A Lesson in Contentment
- caitlinthiede
- Jul 23, 2016
- 3 min read
Growing up, contentment was often used as a point of reference, but mostly regarding wealth and possessions. While I've never really had issues being content with material things and money, I'm realizing I need to apply this to intangible assets, too. For example, being content with my lot in life right now and with who I am.
We're all made of so many components. A combination of nature/nurture, experiences, beliefs, values. As much as I wish it weren't so, we inevitably become a product of our worldview and maybe even a product of our emotional trauma. Recently, I've been confronted with a lot of issues in myself. Things that I didn't even realize had such power over me ... until I put myself in a given situation. My fears, my paranoia, my anxiety - all came up at once again like torrential rain in the middle of summer. I thought I was ready to be in a relationship, but am clearly seeing my need to step back and indulge in some me time. I thought I didn't need more me time, after all, I'm very secure with myself as a whole person, but not at all with those who try to love me. I quickly began becoming someone I didn't like - overbearing and needy. And, honestly, I don't know how to fix it. Then it hit me. A major reason I was beginning to become insecure about trusting someone else's feelings for me and second guessing their every move, was because I wasn't content.
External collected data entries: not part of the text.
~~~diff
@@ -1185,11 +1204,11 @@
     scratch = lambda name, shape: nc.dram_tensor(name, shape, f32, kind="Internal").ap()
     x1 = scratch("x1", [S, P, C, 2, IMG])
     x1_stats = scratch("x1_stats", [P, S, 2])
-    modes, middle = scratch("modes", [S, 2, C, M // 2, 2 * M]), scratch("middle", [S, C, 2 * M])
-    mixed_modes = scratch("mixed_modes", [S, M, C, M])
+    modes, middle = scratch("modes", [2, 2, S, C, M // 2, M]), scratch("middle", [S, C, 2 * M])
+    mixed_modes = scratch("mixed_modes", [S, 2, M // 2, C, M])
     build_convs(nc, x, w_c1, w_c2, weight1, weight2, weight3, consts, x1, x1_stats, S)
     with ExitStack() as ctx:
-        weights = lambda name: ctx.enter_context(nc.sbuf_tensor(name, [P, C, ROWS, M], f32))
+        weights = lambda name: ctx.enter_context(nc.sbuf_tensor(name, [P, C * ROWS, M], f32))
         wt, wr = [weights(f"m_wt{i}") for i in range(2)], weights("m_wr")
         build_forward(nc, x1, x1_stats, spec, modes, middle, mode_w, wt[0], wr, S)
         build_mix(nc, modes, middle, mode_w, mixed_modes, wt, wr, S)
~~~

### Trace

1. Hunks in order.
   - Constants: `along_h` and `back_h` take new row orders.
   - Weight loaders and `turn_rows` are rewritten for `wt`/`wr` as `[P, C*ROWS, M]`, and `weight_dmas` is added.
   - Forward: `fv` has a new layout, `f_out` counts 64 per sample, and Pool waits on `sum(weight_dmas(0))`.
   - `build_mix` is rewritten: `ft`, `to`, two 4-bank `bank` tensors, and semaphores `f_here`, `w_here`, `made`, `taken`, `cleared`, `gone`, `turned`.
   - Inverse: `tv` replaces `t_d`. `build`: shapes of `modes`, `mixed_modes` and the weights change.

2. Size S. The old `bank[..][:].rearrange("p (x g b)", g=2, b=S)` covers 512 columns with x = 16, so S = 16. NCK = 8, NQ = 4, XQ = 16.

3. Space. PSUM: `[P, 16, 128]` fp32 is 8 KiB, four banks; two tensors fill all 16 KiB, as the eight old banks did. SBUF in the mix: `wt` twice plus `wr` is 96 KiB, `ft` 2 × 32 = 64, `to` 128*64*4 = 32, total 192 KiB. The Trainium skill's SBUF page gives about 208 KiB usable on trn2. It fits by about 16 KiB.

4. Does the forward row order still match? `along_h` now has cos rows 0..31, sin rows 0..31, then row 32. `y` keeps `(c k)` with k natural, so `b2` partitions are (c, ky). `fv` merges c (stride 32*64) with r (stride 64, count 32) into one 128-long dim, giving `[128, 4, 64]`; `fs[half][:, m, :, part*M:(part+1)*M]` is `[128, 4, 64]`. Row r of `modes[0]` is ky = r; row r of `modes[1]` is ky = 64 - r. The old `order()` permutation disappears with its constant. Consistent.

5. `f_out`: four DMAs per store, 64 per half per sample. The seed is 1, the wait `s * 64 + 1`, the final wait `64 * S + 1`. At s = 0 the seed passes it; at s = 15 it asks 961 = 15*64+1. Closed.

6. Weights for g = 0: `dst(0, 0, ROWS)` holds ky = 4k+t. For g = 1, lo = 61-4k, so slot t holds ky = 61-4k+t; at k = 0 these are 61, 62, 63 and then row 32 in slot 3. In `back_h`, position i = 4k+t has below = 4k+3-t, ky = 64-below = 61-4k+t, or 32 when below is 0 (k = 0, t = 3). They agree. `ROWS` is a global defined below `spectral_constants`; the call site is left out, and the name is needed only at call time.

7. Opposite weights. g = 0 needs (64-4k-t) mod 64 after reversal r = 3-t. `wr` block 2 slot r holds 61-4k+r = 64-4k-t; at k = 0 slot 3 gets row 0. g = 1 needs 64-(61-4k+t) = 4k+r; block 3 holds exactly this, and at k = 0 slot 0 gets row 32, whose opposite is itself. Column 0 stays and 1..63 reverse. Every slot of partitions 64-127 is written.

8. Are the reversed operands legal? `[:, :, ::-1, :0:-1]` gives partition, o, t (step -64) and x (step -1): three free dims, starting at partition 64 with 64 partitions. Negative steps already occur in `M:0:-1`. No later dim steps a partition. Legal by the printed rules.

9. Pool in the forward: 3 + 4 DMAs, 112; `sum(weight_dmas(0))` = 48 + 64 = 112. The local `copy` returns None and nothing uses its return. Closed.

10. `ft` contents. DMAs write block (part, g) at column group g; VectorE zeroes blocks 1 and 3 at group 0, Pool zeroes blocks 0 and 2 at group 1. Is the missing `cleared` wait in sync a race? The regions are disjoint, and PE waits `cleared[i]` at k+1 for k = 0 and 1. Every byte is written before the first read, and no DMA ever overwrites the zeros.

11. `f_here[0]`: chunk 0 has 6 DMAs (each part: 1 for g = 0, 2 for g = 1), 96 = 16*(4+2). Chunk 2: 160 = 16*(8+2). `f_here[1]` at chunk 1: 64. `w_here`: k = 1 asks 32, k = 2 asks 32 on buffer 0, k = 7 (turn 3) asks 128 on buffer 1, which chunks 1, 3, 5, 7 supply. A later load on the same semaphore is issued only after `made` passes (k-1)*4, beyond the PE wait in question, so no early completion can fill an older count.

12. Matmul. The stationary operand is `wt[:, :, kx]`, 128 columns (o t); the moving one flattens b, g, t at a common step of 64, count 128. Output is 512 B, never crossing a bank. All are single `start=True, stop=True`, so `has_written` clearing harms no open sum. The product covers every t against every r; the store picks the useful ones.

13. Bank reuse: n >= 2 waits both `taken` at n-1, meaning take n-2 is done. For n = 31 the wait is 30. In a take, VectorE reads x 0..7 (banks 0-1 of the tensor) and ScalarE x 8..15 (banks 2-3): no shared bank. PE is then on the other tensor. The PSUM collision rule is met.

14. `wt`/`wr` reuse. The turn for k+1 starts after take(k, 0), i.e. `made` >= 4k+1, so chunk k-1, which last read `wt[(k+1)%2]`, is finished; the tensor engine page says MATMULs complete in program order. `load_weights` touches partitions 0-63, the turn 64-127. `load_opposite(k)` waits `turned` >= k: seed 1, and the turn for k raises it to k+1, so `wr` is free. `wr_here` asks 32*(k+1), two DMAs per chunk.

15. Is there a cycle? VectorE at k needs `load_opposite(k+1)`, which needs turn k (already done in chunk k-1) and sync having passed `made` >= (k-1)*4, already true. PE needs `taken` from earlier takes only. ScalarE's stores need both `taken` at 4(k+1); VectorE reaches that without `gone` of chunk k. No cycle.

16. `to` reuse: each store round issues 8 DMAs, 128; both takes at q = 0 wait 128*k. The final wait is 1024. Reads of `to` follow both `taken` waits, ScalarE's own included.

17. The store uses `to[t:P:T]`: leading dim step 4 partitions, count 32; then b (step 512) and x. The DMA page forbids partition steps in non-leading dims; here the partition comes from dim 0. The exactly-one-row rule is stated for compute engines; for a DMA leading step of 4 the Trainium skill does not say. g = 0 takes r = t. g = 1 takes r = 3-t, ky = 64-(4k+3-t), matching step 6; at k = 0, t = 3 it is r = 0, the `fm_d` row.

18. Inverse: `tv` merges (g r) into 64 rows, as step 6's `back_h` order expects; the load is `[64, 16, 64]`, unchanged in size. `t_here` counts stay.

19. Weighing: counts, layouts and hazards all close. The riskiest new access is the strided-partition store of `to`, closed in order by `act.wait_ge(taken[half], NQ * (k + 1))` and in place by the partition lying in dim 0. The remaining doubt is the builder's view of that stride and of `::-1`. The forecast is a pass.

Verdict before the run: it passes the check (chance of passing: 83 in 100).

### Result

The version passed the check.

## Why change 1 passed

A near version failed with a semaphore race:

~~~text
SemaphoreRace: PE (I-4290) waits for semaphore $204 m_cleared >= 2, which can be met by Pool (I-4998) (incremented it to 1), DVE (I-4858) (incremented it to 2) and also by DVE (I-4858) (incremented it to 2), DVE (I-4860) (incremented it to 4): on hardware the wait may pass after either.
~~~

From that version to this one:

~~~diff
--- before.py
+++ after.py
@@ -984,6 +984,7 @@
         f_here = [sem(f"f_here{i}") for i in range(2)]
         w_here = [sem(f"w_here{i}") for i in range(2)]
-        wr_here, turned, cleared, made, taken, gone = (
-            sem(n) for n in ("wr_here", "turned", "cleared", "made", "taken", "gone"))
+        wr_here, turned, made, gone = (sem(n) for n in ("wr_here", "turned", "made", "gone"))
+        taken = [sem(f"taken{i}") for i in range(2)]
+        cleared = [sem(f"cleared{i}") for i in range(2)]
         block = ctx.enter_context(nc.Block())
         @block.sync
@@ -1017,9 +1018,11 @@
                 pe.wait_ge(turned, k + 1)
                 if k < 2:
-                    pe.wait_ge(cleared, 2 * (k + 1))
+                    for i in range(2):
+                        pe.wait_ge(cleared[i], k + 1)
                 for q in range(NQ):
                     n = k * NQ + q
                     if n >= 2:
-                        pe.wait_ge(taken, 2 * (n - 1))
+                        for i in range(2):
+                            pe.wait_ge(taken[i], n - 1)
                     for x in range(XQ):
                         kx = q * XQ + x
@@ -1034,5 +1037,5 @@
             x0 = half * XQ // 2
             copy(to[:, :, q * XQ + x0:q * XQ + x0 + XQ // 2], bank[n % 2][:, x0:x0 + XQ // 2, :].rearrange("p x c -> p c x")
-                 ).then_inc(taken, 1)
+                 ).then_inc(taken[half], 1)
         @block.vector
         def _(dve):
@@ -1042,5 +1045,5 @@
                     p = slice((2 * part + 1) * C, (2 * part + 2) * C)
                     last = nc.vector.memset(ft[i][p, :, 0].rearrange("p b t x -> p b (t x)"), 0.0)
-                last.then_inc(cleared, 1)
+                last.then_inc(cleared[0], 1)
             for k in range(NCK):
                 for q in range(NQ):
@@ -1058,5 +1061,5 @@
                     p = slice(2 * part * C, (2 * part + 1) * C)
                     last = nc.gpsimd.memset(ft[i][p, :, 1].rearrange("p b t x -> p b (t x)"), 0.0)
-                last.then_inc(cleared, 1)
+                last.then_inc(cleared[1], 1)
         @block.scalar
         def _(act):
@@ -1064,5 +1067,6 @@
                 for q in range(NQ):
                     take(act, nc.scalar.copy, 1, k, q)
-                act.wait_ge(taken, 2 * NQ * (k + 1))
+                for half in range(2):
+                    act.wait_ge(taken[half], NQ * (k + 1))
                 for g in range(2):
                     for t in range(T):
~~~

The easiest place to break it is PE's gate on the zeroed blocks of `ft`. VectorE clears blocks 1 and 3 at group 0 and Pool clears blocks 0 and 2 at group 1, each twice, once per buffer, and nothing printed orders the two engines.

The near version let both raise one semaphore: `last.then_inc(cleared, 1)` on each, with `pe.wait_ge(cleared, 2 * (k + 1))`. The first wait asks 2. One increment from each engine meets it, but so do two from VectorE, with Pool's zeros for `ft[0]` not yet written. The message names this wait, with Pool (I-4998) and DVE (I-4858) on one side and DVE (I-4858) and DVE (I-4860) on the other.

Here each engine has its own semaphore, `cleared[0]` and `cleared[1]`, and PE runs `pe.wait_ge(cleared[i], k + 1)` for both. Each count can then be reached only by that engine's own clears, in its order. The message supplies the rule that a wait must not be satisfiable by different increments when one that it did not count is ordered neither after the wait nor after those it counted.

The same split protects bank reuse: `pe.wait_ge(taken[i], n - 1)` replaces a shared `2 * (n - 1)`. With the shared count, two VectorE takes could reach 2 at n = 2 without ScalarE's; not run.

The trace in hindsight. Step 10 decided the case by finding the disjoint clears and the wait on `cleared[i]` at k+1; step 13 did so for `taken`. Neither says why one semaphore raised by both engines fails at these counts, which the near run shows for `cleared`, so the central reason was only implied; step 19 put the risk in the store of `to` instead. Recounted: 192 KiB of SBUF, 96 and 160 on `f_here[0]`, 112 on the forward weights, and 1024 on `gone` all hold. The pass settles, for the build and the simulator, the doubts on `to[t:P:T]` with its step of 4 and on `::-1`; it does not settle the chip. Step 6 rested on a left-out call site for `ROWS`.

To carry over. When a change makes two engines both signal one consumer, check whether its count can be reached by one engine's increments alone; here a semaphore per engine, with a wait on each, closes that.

Instead of appreciating words or affection, I just selfishly demanded more. In a relationship, I'm supposed to give, not take. And that was a huge red flag for me. Acting as if somehow more calls or more time could equate to my acceptance of that person and what they have to offer. Nope. It wouldn't. More of those things could never be enough because I wasn't trusting already. I wasn't accepting what they offered because I was not content in my own skin. I made a mistake many of us do at one point: I claimed personal responsibility for past hurts. I victimized myself. In reality, a past betrayal has nothing to do with me, but only the person who committed the crime. This is a really large pill to swallow for me because it goes against everything I feel. You know that saying, "time heals all wounds"? That's bull shit. I don't think time heals anything, but buries it until it's time to come out and that wound has been wrung, salted, licked and made raw all over again. How do I separate every individual from my past disappointments? I guess the first step is to remind myself that every person is different and each circumstance new. To not only be alone, but give myself permission to accept my shortcomings and be content with my baggage. And to understand and believe that I'm not my wounds. My wounds have no part in who I am, yet, I keep them so close with my identity. I have to put my identity, my confidence, my strength in the right sources again. Reminding myself that I'm not a victim helps tremendously! I think it's really a mental discipline that will manifest into healed emotions over time. I've had to fight bigger battles and it's definitely true that what we believe is what we become. So, I'm just going to have to go in the trenches again. To reconstruct my thoughts so my feelings can follow, instead of having my feelings lead my mind. I am remorseful over how long it took me to realize this. I'm a little sad at how my thoughts could have given me such different results with my life. But, it really is a learning curve. A huge weight has been lifted off me knowing that I am in control of my feelings, my anxieties, and in my ability to trust. It's just a matter of being strong enough to dissuade those false feelings and reminders of the past. Thank God it's never too late to start over - I really don't want a dog to be my only companion forever!